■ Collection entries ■
· · · · ·

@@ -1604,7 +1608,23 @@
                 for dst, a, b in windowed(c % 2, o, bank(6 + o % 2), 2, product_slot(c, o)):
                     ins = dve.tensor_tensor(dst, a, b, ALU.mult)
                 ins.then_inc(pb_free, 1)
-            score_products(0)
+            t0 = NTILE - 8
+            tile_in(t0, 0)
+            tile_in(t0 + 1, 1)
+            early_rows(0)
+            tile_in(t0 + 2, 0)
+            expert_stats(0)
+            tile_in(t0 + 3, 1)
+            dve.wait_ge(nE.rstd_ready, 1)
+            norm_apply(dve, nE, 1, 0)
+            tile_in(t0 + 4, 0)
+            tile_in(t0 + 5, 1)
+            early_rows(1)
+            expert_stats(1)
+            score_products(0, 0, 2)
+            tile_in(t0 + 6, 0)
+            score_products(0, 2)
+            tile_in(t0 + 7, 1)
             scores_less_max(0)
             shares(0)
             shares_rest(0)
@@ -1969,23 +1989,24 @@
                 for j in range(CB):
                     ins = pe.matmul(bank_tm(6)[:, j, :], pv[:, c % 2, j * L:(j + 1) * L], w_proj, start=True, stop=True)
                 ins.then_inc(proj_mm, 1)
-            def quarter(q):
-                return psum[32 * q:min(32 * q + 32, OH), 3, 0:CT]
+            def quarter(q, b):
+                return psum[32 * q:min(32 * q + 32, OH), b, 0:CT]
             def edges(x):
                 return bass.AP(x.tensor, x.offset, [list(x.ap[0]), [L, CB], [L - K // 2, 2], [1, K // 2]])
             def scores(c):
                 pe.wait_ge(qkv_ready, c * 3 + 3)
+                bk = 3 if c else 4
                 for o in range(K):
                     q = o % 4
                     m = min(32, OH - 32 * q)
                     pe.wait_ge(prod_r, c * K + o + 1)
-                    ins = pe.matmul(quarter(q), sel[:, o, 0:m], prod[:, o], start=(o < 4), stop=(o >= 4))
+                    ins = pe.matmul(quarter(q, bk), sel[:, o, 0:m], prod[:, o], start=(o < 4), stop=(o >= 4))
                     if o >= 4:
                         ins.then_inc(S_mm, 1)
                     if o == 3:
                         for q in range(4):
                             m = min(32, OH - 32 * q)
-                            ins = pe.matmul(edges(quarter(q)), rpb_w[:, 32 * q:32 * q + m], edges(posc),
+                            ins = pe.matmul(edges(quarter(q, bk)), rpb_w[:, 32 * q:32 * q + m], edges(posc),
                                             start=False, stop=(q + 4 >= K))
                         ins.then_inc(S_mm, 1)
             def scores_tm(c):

· · · · ·

■ EXERCISE DETAILS ■
Scan the entries above and return each line that holds "quarter".

■ SOLUTION TO THE EXERCISE ■
-            def quarter(q):
+            def quarter(q, b):
-                    ins = pe.matmul(quarter(q), sel[:, o, 0:m], prod[:, o], start=(o < 4), stop=(o >= 4))
+                    ins = pe.matmul(quarter(q, bk), sel[:, o, 0:m], prod[:, o], start=(o < 4), stop=(o >= 4))
-                            ins = pe.matmul(edges(quarter(q)), rpb_w[:, 32 * q:32 * q + m], edges(posc),
+                            ins = pe.matmul(edges(quarter(q, bk)), rpb_w[:, 32 * q:32 * q + m], edges(posc),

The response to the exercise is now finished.